> Data section
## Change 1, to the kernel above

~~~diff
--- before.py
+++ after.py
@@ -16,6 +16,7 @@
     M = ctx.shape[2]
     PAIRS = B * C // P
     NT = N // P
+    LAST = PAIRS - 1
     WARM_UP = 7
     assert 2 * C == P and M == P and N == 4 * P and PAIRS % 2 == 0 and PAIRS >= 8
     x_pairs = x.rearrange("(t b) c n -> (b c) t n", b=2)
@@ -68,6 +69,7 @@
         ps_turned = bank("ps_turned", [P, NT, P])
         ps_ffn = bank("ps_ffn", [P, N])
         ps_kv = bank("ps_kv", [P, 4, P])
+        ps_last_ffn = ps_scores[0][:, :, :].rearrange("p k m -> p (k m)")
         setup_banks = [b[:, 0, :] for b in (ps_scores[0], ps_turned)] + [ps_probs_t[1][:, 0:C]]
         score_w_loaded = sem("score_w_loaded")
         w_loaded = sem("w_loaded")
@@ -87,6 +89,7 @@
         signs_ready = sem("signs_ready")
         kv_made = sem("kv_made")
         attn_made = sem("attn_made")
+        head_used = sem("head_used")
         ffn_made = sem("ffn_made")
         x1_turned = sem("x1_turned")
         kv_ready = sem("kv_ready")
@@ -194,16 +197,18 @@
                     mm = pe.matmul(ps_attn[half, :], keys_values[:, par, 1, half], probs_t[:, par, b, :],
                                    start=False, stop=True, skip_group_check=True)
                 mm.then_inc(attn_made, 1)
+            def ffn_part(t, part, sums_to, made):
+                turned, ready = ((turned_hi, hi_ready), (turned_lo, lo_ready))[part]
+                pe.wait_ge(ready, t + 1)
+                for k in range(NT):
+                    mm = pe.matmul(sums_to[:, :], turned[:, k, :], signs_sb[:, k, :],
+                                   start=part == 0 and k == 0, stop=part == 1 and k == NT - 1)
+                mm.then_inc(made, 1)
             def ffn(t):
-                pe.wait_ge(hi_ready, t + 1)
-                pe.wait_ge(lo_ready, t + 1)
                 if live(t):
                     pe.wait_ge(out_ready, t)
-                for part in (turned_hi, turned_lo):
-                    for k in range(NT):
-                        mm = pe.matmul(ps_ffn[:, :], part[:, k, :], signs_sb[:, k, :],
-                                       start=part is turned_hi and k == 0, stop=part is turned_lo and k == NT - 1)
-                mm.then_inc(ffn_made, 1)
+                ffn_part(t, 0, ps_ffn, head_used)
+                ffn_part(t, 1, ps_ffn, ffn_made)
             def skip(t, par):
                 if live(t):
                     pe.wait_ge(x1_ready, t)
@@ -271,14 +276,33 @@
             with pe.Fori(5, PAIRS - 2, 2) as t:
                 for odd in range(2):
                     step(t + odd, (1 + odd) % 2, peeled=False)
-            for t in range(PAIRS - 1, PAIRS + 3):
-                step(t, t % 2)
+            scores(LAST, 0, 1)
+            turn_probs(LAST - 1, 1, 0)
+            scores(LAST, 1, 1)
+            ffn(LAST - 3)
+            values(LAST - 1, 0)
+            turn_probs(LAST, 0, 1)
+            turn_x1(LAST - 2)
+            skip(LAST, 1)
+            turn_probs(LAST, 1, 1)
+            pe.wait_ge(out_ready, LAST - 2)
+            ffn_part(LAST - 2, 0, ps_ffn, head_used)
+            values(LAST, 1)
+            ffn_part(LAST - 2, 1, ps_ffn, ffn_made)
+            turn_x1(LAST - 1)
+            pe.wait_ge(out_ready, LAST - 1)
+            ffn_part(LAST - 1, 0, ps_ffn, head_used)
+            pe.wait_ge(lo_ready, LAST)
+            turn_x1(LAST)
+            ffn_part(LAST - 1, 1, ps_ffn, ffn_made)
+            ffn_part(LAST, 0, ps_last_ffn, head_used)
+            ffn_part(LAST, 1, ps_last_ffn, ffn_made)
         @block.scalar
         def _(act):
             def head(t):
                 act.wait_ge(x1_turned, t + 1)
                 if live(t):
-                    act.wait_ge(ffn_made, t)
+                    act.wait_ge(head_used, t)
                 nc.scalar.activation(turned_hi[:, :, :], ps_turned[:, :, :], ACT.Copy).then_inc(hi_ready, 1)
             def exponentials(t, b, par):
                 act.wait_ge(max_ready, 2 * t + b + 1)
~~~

> Problem requirements
Copy the material above, keeping every line exactly as it stands.

> The completed task
## Change 1, to the kernel above

~~~diff
--- before.py
+++ after.py
@@ -16,6 +16,7 @@
     M = ctx.shape[2]
     PAIRS = B * C // P
     NT = N // P
+    LAST = PAIRS - 1
     WARM_UP = 7
     assert 2 * C == P and M == P and N == 4 * P and PAIRS % 2 == 0 and PAIRS >= 8
     x_pairs = x.rearrange("(t b) c n -> (b c) t n", b=2)
@@ -68,6 +69,7 @@
         ps_turned = bank("ps_turned", [P, NT, P])
         ps_ffn = bank("ps_ffn", [P, N])
         ps_kv = bank("ps_kv", [P, 4, P])
+        ps_last_ffn = ps_scores[0][:, :, :].rearrange("p k m -> p (k m)")
         setup_banks = [b[:, 0, :] for b in (ps_scores[0], ps_turned)] + [ps_probs_t[1][:, 0:C]]
         score_w_loaded = sem("score_w_loaded")
         w_loaded = sem("w_loaded")
@@ -87,6 +89,7 @@
         signs_ready = sem("signs_ready")
         kv_made = sem("kv_made")
         attn_made = sem("attn_made")
+        head_used = sem("head_used")
         ffn_made = sem("ffn_made")
         x1_turned = sem("x1_turned")
         kv_ready = sem("kv_ready")
@@ -194,16 +197,18 @@
                     mm = pe.matmul(ps_attn[half, :], keys_values[:, par, 1, half], probs_t[:, par, b, :],
                                    start=False, stop=True, skip_group_check=True)
                 mm.then_inc(attn_made, 1)
+            def ffn_part(t, part, sums_to, made):
+                turned, ready = ((turned_hi, hi_ready), (turned_lo, lo_ready))[part]
+                pe.wait_ge(ready, t + 1)
+                for k in range(NT):
+                    mm = pe.matmul(sums_to[:, :], turned[:, k, :], signs_sb[:, k, :],
+                                   start=part == 0 and k == 0, stop=part == 1 and k == NT - 1)
+                mm.then_inc(made, 1)
             def ffn(t):
-                pe.wait_ge(hi_ready, t + 1)
-                pe.wait_ge(lo_ready, t + 1)
                 if live(t):
                     pe.wait_ge(out_ready, t)
-                for part in (turned_hi, turned_lo):
-                    for k in range(NT):
-                        mm = pe.matmul(ps_ffn[:, :], part[:, k, :], signs_sb[:, k, :],
-                                       start=part is turned_hi and k == 0, stop=part is turned_lo and k == NT - 1)
-                mm.then_inc(ffn_made, 1)
+                ffn_part(t, 0, ps_ffn, head_used)
+                ffn_part(t, 1, ps_ffn, ffn_made)
             def skip(t, par):
                 if live(t):
                     pe.wait_ge(x1_ready, t)
@@ -271,14 +276,33 @@
             with pe.Fori(5, PAIRS - 2, 2) as t:
                 for odd in range(2):
                     step(t + odd, (1 + odd) % 2, peeled=False)
-            for t in range(PAIRS - 1, PAIRS + 3):
-                step(t, t % 2)
+            scores(LAST, 0, 1)
+            turn_probs(LAST - 1, 1, 0)
+            scores(LAST, 1, 1)
+            ffn(LAST - 3)
+            values(LAST - 1, 0)
+            turn_probs(LAST, 0, 1)
+            turn_x1(LAST - 2)
+            skip(LAST, 1)
+            turn_probs(LAST, 1, 1)
+            pe.wait_ge(out_ready, LAST - 2)
+            ffn_part(LAST - 2, 0, ps_ffn, head_used)
+            values(LAST, 1)
+            ffn_part(LAST - 2, 1, ps_ffn, ffn_made)
+            turn_x1(LAST - 1)
+            pe.wait_ge(out_ready, LAST - 1)
+            ffn_part(LAST - 1, 0, ps_ffn, head_used)
+            pe.wait_ge(lo_ready, LAST)
+            turn_x1(LAST)
+            ffn_part(LAST - 1, 1, ps_ffn, ffn_made)
+            ffn_part(LAST, 0, ps_last_ffn, head_used)
+            ffn_part(LAST, 1, ps_last_ffn, ffn_made)
         @block.scalar
         def _(act):
             def head(t):
                 act.wait_ge(x1_turned, t + 1)
                 if live(t):
-                    act.wait_ge(ffn_made, t)
+                    act.wait_ge(head_used, t)
                 nc.scalar.activation(turned_hi[:, :, :], ps_turned[:, :, :], ACT.Copy).then_inc(hi_ready, 1)
             def exponentials(t, b, par):
                 act.wait_ge(max_ready, 2 * t + b + 1)
~~~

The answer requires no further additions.